Dans ce roman, le cercle du monde (déja vu dans sa première trilogie La première loi) commence à connaître les prémices de la révolution industrielle. Ca n'empêche pas bien sûr qu'aient lieu des guerres contre des ennemis moins industrieux. Et là-dedans, on retrouve comme d'habitude une galerie de personnages parfois héroïques, parfois parfaitement ignobles, mais toujours incroyablement vivants. Et cette fois-ci, on trouve dans les rôles principaux un prince héritier qui se sent indigne de sa place, la fille de l'insigne lecteur des premiers tomes qui est une féroce investisseuse, un guerrier combattant les nordiques, et une sorcière nordique subissant des visions. Ils vont bien sûr se croiser, voire même se rapprocher ... fortement.
Quand je lis des romans de cet auteur, je suis à chaque fois épaté par son talent, mais aussi gêné par sa capacité à passer son temps dans les bas-fonds de l'humanité. En effet, la plupart de ses personnages n'exposent que peu de qualités humaines : pas de héros courageux, généralement (bon, cette fois-ci, il y en a un, qui est toutefois un peu geignard), pas de volonté de changer le monde, juste la volonté, terrifiante, animale, de survivre. Et je crois que c'est la plus grande caractéristique de cet auteur : parler de l'animal humain dans tout ce qu'il a d'ignoble. La palme de l'ignoble revenant cette fois-ci à la description factuelle, qui pourrait même être encore réaliste de nos jours, d'une usine. Quelque part, la suite du roman, qui contient tout de même une révolte, et une bataille, n'arrive pas pour moi à égaler l'horreur que j'ai ressenti dans ce passage.

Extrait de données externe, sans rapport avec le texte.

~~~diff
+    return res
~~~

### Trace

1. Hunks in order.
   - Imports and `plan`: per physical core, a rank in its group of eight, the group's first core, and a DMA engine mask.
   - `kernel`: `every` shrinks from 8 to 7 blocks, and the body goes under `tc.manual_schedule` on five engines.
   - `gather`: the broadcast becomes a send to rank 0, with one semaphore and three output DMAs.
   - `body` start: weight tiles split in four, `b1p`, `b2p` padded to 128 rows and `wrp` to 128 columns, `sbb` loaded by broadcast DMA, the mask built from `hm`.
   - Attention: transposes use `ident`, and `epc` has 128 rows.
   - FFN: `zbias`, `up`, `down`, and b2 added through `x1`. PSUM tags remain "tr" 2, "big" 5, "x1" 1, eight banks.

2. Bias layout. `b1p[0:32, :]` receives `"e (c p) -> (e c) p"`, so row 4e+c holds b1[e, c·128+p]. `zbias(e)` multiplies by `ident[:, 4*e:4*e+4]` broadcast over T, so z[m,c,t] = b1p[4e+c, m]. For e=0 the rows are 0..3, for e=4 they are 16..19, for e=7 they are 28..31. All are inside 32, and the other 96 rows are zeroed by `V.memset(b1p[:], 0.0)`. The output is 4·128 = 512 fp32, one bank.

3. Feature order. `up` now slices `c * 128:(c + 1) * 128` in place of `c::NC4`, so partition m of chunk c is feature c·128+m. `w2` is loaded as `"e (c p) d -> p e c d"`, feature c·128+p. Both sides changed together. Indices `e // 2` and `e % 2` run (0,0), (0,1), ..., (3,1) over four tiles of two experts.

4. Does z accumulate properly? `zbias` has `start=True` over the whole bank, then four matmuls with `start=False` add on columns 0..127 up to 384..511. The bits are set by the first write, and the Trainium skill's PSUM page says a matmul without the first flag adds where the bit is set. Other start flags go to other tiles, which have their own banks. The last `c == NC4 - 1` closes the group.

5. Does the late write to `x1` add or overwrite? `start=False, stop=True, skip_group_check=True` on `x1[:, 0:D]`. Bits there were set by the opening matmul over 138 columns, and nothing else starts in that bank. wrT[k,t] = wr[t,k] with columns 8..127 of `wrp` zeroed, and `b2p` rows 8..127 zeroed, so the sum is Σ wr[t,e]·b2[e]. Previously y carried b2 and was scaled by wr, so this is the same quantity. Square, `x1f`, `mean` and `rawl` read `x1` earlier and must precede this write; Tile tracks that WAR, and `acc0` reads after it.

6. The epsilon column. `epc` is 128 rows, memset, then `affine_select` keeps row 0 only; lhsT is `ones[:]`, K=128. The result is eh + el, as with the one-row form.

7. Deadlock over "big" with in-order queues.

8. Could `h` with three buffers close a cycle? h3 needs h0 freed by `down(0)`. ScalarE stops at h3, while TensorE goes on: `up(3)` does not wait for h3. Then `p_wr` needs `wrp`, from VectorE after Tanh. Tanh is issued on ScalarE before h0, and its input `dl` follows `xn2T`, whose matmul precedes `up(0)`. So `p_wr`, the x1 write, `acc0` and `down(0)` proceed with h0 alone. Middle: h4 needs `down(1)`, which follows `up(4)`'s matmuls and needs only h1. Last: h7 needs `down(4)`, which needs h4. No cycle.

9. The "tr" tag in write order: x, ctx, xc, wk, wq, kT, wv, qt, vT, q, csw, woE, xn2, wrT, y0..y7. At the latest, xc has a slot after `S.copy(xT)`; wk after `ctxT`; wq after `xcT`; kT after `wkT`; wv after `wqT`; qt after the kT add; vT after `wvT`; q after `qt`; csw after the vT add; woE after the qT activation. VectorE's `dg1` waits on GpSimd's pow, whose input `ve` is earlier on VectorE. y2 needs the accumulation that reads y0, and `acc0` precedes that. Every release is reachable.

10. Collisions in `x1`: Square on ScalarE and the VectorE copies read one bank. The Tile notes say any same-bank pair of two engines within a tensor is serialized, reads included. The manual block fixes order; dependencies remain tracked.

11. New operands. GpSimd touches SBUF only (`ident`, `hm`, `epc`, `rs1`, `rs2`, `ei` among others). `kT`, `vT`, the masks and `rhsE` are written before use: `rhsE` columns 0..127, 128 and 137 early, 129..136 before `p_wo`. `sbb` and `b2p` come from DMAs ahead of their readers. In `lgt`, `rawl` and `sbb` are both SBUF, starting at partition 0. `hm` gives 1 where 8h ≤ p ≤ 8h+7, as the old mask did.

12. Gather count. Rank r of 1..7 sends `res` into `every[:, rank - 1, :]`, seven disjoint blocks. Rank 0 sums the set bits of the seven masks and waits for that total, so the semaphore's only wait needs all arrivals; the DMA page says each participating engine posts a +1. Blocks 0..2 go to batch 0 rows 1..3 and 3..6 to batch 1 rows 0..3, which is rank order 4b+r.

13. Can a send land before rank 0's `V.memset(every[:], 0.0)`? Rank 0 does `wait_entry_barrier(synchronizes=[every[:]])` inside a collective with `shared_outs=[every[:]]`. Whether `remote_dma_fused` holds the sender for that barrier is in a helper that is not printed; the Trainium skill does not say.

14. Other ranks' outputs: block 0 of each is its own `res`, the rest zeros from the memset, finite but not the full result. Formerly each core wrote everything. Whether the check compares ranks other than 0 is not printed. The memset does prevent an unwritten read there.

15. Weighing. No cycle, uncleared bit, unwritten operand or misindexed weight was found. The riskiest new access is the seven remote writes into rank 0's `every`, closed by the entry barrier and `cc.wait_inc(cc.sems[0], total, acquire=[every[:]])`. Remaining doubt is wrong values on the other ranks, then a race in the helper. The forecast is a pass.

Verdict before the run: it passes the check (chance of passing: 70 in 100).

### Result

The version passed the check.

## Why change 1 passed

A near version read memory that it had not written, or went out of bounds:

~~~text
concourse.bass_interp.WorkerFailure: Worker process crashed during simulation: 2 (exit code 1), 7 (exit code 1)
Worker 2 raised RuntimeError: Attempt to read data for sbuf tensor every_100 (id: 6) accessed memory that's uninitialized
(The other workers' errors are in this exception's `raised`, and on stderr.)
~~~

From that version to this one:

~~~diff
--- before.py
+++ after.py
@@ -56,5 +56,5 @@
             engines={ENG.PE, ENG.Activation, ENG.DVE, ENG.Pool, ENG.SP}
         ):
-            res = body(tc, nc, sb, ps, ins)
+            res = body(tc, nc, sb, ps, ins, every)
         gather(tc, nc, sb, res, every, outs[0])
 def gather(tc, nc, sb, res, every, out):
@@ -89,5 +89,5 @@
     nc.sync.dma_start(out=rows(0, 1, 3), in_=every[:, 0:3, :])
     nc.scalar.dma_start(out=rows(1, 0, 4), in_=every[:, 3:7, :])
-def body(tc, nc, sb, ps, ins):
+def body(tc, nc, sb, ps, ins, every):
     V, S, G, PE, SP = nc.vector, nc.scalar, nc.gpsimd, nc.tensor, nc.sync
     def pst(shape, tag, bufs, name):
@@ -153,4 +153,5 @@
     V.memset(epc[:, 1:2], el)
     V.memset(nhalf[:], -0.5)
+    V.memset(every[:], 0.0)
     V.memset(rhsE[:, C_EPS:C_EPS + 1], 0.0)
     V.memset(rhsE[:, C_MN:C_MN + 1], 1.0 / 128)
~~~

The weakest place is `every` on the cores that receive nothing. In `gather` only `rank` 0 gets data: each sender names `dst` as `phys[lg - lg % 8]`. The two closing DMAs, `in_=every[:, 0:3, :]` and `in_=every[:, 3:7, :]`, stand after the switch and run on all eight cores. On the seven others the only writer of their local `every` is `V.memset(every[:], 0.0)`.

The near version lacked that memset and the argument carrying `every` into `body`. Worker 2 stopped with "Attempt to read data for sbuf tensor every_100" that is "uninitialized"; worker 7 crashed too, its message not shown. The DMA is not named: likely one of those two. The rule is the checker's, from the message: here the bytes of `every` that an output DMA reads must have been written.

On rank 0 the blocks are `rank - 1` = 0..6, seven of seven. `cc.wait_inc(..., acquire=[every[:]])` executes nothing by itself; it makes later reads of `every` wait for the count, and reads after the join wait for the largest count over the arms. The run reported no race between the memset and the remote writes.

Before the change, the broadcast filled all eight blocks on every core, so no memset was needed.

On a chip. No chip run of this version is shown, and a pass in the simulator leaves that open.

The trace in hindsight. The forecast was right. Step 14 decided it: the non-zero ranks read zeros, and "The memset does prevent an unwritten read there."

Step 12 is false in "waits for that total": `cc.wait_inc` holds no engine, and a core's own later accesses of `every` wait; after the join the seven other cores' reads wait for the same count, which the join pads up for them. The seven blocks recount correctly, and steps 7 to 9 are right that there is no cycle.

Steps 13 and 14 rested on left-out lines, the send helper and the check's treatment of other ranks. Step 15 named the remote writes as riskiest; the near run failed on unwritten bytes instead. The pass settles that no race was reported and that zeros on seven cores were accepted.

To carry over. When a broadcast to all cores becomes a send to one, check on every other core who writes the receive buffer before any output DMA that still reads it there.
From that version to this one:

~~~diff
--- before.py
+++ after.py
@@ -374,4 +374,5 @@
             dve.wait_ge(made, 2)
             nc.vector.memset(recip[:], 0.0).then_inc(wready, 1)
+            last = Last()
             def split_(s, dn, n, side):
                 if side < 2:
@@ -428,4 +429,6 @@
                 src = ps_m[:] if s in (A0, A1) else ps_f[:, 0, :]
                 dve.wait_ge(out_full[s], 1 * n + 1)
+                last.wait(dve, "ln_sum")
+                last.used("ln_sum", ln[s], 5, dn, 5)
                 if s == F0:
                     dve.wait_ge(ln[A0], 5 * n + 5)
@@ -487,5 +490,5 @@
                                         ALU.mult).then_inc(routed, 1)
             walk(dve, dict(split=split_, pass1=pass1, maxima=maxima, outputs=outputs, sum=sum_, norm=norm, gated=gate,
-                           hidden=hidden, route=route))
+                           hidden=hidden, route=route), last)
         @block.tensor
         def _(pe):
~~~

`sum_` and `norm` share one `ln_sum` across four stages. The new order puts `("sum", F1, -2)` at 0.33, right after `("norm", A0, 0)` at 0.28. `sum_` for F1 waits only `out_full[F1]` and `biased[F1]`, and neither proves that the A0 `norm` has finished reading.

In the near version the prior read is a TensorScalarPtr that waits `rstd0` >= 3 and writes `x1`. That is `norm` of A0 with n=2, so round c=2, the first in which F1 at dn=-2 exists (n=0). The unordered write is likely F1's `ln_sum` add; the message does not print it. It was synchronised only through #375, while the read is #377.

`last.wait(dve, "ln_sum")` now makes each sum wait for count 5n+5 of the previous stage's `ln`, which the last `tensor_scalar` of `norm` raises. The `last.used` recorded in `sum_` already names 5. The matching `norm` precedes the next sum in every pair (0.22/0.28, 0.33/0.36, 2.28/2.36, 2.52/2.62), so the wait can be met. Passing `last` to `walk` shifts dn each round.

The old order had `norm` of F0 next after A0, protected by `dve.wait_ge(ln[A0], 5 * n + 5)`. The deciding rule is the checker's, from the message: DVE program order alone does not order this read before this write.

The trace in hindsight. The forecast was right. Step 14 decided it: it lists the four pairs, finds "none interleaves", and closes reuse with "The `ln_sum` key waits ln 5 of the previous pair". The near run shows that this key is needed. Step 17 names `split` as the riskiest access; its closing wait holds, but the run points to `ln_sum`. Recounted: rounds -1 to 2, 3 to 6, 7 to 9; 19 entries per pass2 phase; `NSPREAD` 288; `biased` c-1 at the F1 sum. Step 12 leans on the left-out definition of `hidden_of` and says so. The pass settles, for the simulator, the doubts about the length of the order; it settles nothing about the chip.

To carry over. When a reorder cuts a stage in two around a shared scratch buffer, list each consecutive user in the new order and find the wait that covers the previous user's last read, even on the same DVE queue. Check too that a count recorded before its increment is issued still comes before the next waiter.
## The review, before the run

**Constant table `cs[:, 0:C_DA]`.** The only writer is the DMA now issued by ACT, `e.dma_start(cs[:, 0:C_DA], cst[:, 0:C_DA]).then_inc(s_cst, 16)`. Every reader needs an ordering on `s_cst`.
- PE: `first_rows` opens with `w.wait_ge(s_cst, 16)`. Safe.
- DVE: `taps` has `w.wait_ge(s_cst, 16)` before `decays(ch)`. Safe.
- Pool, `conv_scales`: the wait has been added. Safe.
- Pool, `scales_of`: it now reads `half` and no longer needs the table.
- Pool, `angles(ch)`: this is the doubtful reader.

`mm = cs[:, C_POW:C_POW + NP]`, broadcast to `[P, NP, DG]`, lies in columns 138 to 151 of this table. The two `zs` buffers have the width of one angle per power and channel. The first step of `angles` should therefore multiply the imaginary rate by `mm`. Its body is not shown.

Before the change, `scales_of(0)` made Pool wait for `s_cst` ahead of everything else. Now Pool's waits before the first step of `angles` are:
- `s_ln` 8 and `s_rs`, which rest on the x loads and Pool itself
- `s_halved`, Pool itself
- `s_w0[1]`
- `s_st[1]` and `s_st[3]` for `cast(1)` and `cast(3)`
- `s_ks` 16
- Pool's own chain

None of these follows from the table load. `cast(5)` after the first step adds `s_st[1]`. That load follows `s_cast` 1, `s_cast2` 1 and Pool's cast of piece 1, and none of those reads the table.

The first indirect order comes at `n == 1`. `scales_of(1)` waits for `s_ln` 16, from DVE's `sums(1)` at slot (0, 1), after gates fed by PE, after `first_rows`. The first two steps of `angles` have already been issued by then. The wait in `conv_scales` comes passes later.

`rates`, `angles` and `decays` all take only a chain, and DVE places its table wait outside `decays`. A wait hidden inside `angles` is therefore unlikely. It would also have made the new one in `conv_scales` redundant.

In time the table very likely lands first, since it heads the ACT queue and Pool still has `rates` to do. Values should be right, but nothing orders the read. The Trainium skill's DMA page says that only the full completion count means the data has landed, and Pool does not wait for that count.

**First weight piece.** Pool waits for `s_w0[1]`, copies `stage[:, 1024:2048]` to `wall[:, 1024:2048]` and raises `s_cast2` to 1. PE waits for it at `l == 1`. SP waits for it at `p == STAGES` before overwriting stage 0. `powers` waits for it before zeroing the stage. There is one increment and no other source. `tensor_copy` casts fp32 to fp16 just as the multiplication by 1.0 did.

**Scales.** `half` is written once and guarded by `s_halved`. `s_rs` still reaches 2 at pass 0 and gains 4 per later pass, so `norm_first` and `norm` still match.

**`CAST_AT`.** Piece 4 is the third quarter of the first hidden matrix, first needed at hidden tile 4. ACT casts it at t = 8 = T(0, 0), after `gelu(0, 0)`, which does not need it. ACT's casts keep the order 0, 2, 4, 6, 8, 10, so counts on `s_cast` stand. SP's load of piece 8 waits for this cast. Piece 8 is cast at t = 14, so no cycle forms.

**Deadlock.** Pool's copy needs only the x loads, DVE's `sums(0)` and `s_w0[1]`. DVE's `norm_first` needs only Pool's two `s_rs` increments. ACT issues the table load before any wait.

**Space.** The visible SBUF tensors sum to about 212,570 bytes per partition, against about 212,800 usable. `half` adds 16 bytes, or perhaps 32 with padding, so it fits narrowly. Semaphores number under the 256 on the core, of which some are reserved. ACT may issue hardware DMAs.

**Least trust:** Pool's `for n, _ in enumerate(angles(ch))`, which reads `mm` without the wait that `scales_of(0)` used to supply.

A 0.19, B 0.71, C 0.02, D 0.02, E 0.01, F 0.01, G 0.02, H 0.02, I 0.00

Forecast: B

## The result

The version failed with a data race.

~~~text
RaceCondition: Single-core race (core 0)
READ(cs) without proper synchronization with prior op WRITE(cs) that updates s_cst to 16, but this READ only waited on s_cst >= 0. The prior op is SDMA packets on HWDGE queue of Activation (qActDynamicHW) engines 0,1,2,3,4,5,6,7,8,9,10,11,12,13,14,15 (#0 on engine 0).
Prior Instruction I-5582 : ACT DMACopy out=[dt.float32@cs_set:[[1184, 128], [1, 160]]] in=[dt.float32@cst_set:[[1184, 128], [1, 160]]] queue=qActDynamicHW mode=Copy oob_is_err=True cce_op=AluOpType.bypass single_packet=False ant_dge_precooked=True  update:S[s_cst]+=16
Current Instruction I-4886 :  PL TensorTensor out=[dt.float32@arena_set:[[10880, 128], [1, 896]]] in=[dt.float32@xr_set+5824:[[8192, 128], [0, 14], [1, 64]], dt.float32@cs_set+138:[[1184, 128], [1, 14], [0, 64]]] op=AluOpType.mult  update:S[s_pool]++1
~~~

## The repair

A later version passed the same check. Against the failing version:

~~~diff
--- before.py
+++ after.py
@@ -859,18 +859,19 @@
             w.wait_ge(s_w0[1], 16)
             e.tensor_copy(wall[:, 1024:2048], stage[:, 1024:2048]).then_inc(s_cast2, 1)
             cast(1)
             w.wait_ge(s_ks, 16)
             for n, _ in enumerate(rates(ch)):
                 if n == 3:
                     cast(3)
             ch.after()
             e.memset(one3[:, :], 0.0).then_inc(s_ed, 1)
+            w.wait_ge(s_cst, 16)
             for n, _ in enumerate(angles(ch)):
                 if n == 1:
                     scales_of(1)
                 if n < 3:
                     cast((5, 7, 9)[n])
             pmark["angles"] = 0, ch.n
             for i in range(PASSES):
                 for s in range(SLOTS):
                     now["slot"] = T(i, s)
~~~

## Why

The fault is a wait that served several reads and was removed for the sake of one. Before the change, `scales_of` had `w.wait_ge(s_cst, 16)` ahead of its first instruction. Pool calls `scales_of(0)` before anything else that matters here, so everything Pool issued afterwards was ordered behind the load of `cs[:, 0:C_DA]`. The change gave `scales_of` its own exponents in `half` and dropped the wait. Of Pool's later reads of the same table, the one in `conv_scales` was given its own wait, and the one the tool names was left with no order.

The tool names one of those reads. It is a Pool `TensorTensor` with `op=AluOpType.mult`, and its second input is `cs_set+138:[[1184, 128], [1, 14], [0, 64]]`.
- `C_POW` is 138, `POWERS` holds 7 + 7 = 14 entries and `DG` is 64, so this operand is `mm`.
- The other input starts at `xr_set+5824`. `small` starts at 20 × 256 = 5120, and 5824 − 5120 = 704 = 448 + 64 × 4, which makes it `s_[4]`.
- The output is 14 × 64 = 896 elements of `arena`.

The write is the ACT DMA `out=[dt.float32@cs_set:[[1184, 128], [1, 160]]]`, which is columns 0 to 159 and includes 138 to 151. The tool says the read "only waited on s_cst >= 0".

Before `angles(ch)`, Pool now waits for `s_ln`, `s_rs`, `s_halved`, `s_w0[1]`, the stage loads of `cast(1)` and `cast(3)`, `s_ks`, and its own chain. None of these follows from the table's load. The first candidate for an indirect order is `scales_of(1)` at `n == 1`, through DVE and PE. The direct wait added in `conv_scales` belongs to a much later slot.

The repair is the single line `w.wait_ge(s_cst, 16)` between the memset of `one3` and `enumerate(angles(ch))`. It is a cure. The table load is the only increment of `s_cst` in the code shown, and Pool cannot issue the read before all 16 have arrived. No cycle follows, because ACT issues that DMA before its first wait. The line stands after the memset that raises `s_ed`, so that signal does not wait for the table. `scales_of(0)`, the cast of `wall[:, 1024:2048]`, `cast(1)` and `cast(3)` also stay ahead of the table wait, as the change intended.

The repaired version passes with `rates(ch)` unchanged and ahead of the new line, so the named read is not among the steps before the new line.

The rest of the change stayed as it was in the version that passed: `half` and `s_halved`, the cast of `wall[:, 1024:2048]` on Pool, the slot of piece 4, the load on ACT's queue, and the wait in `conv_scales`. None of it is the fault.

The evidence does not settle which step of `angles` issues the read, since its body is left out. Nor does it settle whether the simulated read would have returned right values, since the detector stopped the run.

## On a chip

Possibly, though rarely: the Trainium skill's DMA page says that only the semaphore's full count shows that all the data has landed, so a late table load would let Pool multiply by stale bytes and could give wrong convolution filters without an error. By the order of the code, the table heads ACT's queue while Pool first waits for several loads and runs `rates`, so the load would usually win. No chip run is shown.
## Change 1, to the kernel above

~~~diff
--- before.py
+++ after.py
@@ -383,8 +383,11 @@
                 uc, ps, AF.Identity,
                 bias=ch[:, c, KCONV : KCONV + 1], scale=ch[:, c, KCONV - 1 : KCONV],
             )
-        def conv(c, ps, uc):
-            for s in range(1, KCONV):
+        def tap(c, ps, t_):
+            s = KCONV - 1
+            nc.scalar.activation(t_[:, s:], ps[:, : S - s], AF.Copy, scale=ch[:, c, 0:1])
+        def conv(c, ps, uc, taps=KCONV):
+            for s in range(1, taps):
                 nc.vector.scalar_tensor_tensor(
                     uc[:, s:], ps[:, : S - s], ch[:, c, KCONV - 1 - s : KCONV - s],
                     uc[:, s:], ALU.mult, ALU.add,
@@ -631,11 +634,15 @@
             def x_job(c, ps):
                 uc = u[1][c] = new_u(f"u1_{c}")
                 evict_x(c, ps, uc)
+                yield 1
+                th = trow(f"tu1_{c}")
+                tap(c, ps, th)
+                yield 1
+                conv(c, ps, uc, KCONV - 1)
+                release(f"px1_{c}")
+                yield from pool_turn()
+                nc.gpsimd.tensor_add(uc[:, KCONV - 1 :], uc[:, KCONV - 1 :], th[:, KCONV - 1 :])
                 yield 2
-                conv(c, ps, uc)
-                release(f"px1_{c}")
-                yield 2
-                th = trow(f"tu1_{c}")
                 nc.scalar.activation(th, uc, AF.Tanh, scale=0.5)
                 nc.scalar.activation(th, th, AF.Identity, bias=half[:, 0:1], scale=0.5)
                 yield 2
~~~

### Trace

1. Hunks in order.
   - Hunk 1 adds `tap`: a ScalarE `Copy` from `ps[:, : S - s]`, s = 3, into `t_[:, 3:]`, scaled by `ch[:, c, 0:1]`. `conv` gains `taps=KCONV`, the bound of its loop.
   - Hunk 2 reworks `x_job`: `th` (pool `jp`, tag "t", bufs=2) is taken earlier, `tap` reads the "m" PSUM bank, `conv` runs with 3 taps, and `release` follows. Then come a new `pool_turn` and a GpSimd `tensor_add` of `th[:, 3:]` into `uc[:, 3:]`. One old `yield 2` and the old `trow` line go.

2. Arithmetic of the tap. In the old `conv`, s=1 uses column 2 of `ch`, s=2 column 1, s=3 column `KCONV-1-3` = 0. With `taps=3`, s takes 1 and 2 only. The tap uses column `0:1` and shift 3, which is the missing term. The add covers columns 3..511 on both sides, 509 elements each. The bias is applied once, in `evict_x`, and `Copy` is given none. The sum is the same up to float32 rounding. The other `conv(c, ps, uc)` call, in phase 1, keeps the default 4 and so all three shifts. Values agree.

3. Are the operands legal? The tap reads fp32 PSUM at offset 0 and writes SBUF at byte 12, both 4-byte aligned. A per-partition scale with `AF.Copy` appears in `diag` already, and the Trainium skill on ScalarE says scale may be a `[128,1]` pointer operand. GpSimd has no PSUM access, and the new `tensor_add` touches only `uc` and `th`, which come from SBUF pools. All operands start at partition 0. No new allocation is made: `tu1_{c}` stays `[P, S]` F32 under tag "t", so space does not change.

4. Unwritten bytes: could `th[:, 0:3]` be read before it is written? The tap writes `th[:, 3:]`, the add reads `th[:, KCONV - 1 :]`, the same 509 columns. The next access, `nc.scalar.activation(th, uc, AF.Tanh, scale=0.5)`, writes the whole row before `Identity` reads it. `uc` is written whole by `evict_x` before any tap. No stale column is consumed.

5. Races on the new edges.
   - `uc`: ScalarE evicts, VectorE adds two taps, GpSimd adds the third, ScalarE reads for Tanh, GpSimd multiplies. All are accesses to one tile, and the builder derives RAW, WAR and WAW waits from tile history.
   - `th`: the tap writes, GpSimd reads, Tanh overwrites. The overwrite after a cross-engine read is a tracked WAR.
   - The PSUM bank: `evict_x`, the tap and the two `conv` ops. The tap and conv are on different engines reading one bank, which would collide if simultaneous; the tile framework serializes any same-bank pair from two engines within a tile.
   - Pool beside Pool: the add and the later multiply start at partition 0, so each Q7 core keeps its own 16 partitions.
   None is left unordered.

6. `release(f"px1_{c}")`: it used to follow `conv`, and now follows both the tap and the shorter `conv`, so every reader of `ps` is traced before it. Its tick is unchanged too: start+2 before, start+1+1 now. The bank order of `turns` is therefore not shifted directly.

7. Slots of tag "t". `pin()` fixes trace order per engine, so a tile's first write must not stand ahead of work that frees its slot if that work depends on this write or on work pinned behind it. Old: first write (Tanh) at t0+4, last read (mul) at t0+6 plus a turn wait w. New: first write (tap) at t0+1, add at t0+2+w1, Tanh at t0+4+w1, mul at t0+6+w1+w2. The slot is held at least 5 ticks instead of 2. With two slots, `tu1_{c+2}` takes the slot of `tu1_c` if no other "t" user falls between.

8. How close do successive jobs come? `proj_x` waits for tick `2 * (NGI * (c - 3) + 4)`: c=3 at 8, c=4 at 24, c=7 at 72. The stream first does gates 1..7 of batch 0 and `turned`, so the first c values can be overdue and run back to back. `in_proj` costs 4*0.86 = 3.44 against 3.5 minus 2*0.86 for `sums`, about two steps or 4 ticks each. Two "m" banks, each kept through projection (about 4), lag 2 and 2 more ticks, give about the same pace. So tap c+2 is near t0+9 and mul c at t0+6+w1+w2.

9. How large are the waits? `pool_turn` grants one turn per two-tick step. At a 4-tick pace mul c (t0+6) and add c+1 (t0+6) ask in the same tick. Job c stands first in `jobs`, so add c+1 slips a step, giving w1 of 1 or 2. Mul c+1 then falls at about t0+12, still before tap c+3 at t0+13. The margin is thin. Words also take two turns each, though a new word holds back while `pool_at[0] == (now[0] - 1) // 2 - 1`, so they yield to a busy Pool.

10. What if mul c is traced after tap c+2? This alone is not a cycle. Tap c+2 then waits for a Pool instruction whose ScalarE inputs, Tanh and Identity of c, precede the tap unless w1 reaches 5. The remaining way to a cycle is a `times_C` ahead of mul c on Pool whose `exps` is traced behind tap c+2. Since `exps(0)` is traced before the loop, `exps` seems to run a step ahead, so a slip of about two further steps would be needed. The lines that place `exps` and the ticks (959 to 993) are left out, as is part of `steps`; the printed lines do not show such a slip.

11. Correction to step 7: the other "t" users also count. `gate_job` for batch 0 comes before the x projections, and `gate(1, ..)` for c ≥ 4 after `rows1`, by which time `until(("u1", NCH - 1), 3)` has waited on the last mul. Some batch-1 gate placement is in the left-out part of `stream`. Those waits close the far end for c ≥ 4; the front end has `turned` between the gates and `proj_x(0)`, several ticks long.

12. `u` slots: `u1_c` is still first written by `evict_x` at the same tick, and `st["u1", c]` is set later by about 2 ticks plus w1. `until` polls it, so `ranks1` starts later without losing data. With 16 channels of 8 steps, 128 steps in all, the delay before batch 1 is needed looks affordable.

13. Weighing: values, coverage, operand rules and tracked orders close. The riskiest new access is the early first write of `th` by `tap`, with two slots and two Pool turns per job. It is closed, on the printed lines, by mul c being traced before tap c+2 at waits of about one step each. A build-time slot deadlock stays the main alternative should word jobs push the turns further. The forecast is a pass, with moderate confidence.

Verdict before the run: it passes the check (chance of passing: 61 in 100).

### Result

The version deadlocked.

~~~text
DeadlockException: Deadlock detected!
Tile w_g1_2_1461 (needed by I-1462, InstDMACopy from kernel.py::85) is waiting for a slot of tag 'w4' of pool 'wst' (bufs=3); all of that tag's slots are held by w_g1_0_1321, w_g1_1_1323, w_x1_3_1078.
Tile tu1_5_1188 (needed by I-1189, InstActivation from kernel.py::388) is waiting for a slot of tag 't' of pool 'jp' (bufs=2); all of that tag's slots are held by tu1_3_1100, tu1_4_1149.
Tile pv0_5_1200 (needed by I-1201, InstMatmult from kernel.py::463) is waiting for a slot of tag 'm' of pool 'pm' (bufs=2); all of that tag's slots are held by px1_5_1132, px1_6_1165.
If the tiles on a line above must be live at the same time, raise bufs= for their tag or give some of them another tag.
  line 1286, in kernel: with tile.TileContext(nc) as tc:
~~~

Heureusement, l'auteur arrive à faire passer la pilule par ses personnages, mais aussi par une écriture sacrément vive. On passe donc rapidement d'une situation horrible à une situation ignoble, mais tolérable. Par ailleurs, comme dans chacun de ses romans, ou presque, il y a une espèce de trajectoire croisée entre les différents personnages. C'est intéressant, voire même parfois assez drôle.
Oui, parce qu'évidement, l'auteur a le sens de la formule (en particulier avec le personnage particulièrement gerbant de Quatre-Feuilles, tourne casaque de compétition, lâche de qualité olympique, philosophe à ses heures) et arrive grâce à ça à faire passer quelques piques assez savoureuses.
Bref, une lecture tout-à-fait recommandable, si vous n'avez pas peur de vous enfoncer dans la fange de l'immoralité.